Menu

Monselice, arrestato l'incubo del fruttivendolo

Estorceva da mesi soldi e alcolici: catturato mentre picchiava la vittima

MONSELICE. «Non ce la facevo più. Era diventato un incubo. Oggi mi sembra di essere tornato a respirare». L'incubo di Giovanni Boaretto è finito l'altro ieri alle 16, quando i carabinieri di Monselice hanno fatto irruzione nel suo negozio di ortofrutta, in via Colombo 39 A.

All'interno vi hanno arrestato il suo persecutore, Andrei Bodorin, trentacinquenne moldavo. A suo carico l'accusa di estorsione ai danni del commerciante sessantunenne. Bodorin, operaio regolare in Italia, residente a Monselice in via Raffaello 10, aveva finito da poco di scontare i domiciliari per una rapina ad Albignasego. In passato è stato accusato di furto, rapina, lesioni, violenza e minacce, evasione e spaccio di stupefacenti. E da un anno aveva preso di mira l'ortofrutta di Boaretto. Continue richieste di alcolici e denaro, accompagnate da minacce e botte. Così riusciva a strappargli ogni volta 10, 20 euro o più: in questi mesi gli avrebbe spillato almeno 500 euro. Ma più ancora del denaro, a tormentare Boaretto e la moglie Luigina Resente, che gestisce insieme a lui il chiosco lungo la circonvallazione, era questa presenza minacciosa, che ormai compariva tutti i giorni, quasi sempre verso le 20, ora di chiusura. Lo scorso inverno, aveva pure suonato alla porta di casa loro, a Sant'Elena, nel cuore della notte.

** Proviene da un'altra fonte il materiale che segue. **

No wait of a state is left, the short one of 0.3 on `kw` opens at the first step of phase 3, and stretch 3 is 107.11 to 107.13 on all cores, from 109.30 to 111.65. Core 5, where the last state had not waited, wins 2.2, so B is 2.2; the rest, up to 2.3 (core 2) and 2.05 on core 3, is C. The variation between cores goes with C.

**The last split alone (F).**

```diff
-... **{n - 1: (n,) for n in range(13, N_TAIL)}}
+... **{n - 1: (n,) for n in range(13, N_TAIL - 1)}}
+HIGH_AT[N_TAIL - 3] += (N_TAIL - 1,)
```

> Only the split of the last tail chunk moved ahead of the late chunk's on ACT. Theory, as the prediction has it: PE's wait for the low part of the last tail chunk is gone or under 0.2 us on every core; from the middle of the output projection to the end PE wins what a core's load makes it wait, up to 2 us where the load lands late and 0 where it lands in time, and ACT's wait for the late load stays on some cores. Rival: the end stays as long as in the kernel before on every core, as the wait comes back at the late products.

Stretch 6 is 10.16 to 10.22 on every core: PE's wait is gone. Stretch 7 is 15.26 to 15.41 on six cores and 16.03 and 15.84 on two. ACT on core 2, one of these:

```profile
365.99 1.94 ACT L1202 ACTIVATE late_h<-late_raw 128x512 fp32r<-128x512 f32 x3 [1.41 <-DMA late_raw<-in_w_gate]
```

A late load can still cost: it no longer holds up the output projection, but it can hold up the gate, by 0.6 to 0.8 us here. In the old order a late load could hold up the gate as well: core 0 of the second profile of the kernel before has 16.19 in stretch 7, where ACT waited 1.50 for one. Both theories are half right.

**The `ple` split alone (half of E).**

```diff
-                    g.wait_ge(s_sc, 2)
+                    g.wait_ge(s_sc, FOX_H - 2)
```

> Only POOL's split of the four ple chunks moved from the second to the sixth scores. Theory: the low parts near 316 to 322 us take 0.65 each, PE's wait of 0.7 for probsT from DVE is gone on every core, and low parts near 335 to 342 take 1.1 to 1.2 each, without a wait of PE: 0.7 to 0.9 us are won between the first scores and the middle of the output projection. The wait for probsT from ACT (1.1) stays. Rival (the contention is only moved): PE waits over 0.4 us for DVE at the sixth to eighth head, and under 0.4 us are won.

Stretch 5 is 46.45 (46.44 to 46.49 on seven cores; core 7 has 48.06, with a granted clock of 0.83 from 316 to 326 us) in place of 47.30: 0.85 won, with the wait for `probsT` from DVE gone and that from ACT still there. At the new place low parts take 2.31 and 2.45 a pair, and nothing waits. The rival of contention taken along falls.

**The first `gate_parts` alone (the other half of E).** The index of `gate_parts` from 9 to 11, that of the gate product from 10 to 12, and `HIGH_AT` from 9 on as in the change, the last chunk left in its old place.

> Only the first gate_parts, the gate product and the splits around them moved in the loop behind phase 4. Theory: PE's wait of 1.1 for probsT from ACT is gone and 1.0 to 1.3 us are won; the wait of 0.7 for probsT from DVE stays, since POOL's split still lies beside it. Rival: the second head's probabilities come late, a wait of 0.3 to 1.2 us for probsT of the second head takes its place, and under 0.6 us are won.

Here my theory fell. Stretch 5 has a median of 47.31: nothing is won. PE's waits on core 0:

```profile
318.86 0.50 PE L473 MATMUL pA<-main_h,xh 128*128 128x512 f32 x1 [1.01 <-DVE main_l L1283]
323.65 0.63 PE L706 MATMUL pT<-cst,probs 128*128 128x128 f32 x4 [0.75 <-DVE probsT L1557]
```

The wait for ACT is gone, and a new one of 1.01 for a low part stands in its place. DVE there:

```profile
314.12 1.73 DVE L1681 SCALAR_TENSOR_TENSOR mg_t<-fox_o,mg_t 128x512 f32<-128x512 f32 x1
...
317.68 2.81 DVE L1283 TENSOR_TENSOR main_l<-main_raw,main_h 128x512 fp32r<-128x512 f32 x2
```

Un clima di terrore e vessazioni a cui i coniugi hanno deciso di reagire, denunciando tutto ai carabinieri. «Avevo paura, ci ha minacciati spesso, diceva: "Guarda che se mi mandi in galera io ti ammazzo" - confessa Boaretto - Ma a un certo punto non ce l'ho più fatta. Ho ancora paura di ritorsioni, ma non si poteva continuare a vivere così». Tutto è iniziato quando Bodorin ha preso a frequentare il negozio, circa un anno fa. «Ci chiedeva birra, o soldi - racconta il titolare - E' un omone grande e grosso e ci incuteva timore, anche perché era quasi sempre ubriaco. Una volta, circa 7 mesi fa, ha preso tutti i barattoli di conserve e li ha fracassati. L'altro ieri mi ha preso per il bavero e mi ha sbattuto a terra. Poi, siccome si era fatto male a una mano, si è inventato che io l'avevo investito con l'auto, e pretendeva che gli dessi 50 euro per il pronto soccorso».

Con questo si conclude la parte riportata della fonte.